Work required: Keep every line of the data below that has the string "carry" and present those lines.

Provided data:

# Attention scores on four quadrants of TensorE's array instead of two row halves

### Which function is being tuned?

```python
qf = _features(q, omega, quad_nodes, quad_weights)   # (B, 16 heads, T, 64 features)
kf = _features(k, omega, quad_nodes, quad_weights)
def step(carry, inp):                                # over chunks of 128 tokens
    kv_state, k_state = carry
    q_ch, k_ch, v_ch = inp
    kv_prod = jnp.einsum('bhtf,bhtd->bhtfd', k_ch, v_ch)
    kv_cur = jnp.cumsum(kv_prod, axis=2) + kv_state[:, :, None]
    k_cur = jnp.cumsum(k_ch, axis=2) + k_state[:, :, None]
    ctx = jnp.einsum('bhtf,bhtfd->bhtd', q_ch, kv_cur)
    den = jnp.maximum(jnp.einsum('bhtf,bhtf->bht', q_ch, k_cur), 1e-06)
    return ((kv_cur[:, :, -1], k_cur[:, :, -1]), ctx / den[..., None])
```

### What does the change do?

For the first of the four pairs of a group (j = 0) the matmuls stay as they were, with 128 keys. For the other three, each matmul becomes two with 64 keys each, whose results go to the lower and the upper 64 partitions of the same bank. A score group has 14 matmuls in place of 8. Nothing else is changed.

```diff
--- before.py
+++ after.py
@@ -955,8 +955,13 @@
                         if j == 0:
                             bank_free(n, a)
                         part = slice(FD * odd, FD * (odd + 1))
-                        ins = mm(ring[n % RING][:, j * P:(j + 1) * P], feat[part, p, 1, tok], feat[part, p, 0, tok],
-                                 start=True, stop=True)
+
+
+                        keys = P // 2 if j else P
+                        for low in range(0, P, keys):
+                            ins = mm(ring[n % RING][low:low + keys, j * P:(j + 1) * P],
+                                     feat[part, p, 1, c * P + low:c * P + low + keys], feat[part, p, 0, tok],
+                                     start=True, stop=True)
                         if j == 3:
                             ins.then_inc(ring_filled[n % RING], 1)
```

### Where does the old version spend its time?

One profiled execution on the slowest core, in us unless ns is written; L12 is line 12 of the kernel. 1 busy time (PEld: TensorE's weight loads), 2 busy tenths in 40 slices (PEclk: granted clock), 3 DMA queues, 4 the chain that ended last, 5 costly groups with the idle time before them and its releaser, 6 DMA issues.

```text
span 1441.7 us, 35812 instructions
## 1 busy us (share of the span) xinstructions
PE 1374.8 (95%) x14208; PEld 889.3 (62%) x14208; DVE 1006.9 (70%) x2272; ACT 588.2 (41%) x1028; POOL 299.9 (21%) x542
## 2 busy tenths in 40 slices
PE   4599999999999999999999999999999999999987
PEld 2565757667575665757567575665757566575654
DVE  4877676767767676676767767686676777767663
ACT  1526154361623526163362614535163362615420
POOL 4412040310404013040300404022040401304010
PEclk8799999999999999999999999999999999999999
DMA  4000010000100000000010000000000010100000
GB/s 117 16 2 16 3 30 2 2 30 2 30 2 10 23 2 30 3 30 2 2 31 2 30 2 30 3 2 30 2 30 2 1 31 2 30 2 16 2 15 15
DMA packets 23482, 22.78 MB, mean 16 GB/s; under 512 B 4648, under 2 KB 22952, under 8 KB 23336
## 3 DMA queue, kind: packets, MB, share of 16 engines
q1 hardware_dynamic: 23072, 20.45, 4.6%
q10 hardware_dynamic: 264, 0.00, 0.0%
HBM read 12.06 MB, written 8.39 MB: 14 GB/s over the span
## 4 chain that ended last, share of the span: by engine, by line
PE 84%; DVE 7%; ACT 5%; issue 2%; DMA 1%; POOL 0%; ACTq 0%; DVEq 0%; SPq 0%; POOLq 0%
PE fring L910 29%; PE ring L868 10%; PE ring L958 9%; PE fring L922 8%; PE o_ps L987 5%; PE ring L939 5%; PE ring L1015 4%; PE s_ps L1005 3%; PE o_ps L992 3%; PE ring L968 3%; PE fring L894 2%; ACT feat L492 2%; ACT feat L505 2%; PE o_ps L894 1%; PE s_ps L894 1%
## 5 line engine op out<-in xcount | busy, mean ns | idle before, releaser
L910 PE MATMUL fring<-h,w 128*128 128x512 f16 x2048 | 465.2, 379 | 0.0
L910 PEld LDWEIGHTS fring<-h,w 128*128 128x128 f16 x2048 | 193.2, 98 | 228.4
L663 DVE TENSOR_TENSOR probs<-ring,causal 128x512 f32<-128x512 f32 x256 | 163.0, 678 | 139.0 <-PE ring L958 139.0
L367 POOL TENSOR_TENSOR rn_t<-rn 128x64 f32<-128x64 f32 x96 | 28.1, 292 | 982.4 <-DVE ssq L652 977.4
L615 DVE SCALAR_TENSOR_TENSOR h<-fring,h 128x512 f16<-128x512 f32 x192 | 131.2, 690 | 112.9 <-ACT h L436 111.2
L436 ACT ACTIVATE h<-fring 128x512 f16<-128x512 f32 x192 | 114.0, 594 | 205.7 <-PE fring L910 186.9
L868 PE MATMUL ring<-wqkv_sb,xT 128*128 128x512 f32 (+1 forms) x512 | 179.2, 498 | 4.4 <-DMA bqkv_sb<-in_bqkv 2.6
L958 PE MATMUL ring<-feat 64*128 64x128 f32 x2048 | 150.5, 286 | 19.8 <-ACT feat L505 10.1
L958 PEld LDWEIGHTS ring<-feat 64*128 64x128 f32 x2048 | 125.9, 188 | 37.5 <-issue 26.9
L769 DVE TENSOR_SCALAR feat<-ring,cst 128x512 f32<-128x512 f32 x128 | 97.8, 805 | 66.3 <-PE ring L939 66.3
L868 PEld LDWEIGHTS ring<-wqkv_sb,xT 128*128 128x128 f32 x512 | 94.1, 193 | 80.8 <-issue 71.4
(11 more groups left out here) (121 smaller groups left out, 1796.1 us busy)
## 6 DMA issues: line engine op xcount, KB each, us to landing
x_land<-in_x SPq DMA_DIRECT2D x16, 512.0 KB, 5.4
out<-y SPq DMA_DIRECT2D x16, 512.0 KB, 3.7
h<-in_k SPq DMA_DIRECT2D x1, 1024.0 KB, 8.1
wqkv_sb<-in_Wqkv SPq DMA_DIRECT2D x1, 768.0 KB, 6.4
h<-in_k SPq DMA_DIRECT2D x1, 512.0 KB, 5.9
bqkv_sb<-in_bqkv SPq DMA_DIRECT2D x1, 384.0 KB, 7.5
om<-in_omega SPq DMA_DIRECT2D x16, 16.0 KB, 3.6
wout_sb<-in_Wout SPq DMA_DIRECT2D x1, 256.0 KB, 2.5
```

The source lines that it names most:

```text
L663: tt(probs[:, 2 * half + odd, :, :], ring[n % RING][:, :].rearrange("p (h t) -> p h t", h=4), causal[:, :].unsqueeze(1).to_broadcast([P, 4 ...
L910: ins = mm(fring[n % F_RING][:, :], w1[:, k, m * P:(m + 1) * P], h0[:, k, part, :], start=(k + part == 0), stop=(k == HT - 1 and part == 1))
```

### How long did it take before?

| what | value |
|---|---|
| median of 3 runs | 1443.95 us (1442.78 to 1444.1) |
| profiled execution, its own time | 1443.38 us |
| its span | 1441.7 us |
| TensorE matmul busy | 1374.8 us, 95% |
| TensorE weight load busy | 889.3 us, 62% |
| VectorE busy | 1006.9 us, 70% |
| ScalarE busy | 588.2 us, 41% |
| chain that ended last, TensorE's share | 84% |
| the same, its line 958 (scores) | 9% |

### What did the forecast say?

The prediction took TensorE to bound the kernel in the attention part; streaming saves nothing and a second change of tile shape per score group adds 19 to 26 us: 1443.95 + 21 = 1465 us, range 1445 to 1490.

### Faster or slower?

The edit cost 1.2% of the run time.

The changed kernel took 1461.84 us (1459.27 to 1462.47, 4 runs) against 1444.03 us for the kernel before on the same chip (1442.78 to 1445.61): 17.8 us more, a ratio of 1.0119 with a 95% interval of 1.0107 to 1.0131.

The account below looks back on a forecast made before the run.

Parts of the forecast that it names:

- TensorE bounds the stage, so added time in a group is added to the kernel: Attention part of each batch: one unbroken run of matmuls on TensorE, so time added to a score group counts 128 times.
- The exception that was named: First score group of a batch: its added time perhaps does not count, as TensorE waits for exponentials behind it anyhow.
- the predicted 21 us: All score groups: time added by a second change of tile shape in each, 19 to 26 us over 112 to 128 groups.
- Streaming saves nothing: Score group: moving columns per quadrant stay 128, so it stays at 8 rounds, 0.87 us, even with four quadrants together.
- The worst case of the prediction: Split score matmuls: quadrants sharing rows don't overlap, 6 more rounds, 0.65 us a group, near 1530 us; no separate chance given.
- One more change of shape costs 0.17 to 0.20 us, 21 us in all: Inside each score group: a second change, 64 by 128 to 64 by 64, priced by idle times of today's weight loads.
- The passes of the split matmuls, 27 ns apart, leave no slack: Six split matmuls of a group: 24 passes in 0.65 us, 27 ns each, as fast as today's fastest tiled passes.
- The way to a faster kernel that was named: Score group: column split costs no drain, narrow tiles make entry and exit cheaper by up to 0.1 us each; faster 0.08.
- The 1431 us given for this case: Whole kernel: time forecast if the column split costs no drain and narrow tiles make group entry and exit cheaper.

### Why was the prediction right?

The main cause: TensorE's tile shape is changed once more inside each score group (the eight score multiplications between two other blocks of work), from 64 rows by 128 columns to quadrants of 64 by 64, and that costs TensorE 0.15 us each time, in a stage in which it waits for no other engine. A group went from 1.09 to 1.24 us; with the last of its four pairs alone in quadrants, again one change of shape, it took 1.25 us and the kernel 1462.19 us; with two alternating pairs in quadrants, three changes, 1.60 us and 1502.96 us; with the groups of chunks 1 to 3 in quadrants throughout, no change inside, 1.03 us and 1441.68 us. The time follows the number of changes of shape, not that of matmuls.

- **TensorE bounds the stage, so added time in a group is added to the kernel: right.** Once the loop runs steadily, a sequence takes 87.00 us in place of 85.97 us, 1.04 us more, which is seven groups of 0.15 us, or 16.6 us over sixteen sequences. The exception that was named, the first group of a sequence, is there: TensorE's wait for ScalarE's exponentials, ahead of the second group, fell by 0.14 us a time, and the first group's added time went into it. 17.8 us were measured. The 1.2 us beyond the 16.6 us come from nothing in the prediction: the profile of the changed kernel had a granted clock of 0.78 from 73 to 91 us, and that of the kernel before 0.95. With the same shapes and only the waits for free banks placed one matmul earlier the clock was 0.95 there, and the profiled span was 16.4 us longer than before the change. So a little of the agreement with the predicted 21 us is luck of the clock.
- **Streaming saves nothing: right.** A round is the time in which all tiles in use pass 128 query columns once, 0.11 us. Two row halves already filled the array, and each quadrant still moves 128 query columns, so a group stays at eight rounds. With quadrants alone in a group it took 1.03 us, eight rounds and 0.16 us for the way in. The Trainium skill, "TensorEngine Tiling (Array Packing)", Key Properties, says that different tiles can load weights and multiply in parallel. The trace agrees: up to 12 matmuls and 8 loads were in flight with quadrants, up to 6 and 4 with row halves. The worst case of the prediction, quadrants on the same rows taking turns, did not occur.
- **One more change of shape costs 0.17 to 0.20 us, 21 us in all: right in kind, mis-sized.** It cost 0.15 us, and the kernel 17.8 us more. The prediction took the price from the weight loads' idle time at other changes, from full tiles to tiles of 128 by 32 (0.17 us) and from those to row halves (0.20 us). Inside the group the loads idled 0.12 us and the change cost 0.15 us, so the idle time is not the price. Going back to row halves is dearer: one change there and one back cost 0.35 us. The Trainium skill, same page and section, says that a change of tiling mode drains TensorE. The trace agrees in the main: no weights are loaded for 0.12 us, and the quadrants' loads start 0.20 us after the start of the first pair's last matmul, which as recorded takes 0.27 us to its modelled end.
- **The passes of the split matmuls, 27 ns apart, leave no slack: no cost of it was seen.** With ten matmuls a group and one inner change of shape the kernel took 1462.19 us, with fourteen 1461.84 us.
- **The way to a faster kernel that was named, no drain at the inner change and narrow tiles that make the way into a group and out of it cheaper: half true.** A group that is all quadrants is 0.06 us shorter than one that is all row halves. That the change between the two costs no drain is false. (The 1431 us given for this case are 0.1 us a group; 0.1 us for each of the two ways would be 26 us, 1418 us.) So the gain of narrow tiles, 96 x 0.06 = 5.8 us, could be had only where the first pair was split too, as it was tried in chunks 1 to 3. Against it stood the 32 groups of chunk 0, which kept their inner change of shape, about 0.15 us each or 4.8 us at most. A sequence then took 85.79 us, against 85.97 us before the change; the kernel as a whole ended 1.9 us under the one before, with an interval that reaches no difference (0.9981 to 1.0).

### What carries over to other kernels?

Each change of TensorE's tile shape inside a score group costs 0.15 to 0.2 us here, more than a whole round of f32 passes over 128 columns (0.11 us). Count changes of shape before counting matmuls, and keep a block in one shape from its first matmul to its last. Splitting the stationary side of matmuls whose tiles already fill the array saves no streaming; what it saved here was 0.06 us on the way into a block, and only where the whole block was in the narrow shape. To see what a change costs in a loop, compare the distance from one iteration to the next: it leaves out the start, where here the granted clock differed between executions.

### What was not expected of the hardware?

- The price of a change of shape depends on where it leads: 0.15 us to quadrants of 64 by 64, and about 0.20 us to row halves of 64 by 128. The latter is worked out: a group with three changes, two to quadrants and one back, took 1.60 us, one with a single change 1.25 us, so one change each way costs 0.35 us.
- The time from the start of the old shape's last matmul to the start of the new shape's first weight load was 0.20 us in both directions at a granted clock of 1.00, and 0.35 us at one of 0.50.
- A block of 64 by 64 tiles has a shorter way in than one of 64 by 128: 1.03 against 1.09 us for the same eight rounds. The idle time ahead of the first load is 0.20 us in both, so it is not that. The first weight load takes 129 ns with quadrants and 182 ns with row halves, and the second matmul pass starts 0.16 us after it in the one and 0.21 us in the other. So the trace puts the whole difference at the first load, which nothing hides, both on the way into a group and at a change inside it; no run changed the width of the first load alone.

Final answer:
def step(carry, inp):                                # over chunks of 128 tokens
    kv_state, k_state = carry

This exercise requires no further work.